Domani presenteremo il ricorso al TAR.

Oggi, come ci aspettavamo, rigettata istanza riammissione in autotutela.

Noi andiamo avanti

— Stefano Fassina (@StefanoFassina) May 10, 2016

Le liste del candidato di Si sono state respinte dalla commissione elettorale per vizi formali “non sanabili” e la sua candidatura ora dipende dall’esito del ricorso al Tar. Due le motivazioni per le quali la Commissione elettorale circondariale ha escluso la Lista civica per Fassina sindaco e la lista Sinistra per Roma: in alcuni casi è stata verificata l’assenza della data nei moduli di presentazione; in altri (solo per alcuni municipi) è stato invece usato un modulo vecchio.

In mattinata durante il suo intervento ad Agorà Fassina aveva ribadito di essere fiducioso sull’esito del ricorso al Tar:

“Spero che il Tar possa riconoscere la validità delle nostre liste perché sarebbe uno scenario insostenibile quello di una competizione elettorale a Roma in cui manca la rappresentanza della sinistra”.

Fassina ha poi replicato duramente a Giorgia Meloni, candidata al Campidoglio con Fratelli d’Italia, che a margine di un’iniziativa elettorale aveva dichiarato: “Spero che Fassina vinca il ricorso e che possano essere reintegrate le sue liste. Devo dire che mi sembra un po’ strano che partiti organizzati come quelli che lo sostengono non sapessero che bisogna mettere la data vicino alla firma. Non vorrei che la sinistra ad un certo punto si fosse accorta che ha poche possibilita’ di arrivare al ballottaggio e che quindi questo fosse un tentativo sottobanco di unificare le forze per giocarsi una partita. E’ un tentativo che comunque non andra’ in porto perche’ al ballottaggio arriveremo noi”.
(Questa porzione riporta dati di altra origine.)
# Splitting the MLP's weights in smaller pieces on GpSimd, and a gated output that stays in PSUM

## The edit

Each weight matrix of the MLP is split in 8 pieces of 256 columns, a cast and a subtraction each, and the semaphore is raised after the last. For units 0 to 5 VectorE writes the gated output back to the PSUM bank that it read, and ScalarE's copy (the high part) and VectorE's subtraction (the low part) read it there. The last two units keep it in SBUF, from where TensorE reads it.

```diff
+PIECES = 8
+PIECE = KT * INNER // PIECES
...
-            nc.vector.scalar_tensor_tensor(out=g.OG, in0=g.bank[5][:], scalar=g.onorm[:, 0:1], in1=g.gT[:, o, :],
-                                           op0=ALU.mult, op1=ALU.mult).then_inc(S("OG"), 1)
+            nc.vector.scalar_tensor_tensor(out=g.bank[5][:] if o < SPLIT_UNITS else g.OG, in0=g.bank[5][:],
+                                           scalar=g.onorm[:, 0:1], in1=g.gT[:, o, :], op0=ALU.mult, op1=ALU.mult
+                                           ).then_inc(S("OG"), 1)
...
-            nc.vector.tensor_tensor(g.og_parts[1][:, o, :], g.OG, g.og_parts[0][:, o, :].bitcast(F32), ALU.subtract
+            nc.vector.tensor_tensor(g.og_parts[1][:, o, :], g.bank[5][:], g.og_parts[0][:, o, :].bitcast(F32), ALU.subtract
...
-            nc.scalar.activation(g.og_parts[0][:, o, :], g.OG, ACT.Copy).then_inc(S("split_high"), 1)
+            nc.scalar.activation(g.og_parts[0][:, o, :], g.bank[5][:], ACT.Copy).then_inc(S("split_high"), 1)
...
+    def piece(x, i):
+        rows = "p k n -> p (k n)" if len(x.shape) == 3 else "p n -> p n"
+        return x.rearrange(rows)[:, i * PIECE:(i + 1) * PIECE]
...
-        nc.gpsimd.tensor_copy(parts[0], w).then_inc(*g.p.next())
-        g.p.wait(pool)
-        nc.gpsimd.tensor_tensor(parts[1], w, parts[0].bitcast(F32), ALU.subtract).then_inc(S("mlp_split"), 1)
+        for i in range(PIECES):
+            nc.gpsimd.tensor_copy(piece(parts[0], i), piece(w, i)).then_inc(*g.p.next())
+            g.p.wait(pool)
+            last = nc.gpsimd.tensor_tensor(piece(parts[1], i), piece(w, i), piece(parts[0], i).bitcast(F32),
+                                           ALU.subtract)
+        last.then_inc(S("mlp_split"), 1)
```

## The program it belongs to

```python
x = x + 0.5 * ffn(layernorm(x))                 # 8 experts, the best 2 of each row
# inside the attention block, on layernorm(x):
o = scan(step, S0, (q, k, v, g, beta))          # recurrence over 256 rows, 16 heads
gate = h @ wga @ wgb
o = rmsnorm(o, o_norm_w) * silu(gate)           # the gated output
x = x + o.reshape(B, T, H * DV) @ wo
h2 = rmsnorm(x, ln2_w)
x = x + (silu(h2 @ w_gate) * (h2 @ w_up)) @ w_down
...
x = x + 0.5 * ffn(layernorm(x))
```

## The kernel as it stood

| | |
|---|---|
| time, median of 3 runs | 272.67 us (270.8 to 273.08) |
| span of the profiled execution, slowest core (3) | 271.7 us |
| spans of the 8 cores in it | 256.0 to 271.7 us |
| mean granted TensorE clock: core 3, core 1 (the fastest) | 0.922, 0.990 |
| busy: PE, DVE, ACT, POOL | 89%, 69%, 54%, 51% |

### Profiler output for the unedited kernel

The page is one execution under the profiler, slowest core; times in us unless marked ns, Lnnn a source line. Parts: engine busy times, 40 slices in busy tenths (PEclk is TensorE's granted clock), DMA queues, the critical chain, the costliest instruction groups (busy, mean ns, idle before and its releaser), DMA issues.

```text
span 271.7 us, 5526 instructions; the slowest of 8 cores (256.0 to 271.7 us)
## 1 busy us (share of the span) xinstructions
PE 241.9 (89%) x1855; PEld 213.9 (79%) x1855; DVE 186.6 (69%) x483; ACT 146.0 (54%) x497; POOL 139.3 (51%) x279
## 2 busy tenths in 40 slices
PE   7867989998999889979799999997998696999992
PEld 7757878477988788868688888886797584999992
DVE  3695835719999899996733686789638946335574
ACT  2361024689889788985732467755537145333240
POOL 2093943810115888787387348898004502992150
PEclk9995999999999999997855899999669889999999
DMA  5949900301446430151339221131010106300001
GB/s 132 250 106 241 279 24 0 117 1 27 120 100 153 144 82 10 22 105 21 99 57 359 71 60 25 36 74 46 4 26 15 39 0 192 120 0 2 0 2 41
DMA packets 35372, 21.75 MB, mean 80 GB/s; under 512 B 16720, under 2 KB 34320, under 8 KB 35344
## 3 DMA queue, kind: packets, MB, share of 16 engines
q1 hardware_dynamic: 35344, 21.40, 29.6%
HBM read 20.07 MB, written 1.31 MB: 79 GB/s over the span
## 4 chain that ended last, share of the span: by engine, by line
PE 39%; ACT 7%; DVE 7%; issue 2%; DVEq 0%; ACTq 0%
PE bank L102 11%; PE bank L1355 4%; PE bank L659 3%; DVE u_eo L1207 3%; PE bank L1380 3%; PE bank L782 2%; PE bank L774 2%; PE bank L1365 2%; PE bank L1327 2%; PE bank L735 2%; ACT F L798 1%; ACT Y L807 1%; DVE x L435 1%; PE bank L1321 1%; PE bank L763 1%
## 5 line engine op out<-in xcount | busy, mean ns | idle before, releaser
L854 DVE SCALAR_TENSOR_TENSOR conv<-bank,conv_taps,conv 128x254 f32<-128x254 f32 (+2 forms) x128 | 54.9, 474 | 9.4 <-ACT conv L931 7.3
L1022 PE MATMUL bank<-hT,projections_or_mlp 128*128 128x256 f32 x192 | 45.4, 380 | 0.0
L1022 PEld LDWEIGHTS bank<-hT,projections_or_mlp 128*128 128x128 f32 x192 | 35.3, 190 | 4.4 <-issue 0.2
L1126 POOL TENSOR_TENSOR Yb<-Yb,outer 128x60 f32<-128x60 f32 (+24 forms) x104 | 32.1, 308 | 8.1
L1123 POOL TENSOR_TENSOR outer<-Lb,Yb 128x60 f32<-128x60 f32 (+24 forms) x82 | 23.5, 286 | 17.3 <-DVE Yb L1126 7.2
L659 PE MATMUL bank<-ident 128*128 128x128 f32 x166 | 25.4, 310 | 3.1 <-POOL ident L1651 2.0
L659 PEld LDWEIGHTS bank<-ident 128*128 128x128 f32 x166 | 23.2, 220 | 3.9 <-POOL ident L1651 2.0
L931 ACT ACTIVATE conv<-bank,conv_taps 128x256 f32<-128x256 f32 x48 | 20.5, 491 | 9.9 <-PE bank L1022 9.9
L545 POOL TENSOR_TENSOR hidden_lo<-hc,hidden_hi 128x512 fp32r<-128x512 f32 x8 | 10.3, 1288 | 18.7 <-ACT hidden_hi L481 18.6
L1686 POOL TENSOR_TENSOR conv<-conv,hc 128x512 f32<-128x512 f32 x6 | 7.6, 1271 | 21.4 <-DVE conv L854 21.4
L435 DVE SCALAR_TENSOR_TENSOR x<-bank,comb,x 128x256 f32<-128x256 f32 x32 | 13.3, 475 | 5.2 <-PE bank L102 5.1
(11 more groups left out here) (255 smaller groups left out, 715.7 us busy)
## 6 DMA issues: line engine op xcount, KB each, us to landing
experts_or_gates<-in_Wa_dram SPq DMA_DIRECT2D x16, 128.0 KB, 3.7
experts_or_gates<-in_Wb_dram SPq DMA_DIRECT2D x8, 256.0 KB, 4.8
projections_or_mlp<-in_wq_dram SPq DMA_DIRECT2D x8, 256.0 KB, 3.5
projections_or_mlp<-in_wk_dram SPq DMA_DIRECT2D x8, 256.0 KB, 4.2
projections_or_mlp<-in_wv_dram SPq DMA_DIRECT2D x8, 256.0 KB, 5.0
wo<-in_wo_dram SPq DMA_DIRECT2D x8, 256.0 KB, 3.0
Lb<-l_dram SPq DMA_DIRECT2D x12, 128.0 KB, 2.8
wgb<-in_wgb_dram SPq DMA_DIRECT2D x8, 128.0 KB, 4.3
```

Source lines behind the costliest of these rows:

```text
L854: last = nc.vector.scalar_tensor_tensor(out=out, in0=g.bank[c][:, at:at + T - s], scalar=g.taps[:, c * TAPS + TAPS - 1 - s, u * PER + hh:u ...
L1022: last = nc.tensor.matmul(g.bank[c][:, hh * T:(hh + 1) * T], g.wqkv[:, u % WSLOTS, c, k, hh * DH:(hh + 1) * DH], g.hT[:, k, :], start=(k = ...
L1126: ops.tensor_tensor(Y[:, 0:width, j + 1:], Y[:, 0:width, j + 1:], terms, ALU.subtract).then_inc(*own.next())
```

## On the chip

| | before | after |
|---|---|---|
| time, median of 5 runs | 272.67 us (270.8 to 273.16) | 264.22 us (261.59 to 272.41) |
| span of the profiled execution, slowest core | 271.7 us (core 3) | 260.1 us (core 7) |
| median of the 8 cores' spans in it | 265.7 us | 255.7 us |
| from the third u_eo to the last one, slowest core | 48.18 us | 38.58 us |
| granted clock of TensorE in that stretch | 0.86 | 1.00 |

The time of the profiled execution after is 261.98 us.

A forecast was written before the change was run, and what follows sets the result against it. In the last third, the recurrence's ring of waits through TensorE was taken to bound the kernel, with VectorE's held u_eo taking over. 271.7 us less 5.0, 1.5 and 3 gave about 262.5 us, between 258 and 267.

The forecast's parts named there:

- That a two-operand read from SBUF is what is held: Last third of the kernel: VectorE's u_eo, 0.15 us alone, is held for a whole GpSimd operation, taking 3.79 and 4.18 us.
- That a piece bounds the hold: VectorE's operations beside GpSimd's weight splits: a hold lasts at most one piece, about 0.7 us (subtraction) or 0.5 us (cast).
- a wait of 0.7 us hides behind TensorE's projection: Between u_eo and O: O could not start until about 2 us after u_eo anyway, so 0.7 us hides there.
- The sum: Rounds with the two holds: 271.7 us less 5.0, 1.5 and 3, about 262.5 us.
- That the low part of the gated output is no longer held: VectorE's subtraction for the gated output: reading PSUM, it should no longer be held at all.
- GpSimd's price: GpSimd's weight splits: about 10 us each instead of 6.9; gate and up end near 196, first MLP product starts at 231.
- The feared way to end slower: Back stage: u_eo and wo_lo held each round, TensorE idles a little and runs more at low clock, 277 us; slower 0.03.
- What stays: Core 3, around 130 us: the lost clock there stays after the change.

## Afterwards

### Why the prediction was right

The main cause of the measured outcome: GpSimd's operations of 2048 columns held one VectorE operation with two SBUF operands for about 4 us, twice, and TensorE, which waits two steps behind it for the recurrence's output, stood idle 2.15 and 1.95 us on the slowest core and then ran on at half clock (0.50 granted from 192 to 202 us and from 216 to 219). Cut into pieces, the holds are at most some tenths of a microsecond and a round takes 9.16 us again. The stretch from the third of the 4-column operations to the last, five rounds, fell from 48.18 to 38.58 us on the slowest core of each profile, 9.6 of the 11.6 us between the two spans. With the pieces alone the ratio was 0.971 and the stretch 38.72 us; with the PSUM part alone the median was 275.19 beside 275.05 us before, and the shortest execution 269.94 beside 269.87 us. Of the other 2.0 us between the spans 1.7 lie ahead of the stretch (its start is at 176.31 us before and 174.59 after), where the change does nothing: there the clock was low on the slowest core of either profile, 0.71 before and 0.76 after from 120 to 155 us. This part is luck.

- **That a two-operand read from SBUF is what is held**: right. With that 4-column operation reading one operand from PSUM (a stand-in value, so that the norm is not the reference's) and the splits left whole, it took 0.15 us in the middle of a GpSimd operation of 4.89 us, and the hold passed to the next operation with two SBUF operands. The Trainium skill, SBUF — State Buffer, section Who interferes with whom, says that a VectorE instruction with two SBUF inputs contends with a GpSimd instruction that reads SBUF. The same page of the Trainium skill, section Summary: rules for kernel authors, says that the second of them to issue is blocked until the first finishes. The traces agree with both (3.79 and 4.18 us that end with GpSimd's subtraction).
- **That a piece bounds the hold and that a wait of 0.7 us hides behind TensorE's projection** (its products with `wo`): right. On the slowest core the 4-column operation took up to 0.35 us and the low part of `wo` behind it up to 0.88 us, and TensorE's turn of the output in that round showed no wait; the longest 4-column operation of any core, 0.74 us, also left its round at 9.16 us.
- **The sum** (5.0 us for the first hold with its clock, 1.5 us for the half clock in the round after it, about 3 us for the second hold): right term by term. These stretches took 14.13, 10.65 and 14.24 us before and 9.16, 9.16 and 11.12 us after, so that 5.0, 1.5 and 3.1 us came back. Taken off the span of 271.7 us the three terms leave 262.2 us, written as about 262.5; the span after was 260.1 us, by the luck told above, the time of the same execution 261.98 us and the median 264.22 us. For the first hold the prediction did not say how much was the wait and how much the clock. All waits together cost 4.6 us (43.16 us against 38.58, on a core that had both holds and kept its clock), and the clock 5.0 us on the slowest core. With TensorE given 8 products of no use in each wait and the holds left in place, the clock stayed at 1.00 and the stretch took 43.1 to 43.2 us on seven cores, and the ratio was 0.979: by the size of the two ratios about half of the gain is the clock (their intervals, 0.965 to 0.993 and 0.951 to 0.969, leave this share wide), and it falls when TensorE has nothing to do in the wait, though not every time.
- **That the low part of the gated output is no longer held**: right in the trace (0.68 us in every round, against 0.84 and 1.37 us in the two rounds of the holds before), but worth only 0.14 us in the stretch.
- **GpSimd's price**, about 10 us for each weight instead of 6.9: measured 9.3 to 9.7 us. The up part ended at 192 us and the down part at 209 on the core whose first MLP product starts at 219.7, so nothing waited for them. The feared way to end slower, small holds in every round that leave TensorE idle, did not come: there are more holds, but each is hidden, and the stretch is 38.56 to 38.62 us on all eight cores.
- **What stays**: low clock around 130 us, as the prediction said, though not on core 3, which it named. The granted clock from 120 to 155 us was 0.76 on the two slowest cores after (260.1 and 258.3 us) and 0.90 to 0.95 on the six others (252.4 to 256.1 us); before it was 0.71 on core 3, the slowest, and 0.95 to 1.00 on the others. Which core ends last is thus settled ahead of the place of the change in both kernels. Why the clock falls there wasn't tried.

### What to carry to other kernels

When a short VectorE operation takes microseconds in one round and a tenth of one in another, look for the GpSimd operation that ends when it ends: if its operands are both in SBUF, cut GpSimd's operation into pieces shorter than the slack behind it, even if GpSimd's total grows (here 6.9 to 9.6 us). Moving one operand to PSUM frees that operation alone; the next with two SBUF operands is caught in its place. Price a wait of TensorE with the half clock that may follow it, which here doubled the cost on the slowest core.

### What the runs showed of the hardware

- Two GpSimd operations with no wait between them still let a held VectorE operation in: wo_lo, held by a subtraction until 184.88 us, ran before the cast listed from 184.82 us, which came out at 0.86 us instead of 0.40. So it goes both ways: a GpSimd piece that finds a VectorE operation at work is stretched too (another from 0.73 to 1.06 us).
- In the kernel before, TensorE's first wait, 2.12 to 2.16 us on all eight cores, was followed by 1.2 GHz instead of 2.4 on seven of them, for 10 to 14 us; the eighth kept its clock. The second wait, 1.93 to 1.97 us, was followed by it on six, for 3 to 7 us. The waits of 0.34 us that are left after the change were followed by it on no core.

“Sono gravemente offensive le insinuazioni di Giorgia Meloni nei confronti del sottoscritto”, scrive Fassina in una nota. “Ipotizzare da parte mia errori volontari nella

preparazione delle liste per un sopraggiunto accordo sottobanco con il Pd è segno di un agire politico a me estraneo. La mia storia dovrebbe esserle nota. Da una parte c’è chi mi accusa di puntare solo a far perdere Renzi, dall’altra chi invece insinua che è stato tutto un bluff per farlo vincere. La realtà è un’altra: sono in campo per provare a dare a Roma un governo al servizio della città, non degli interessi più forti”.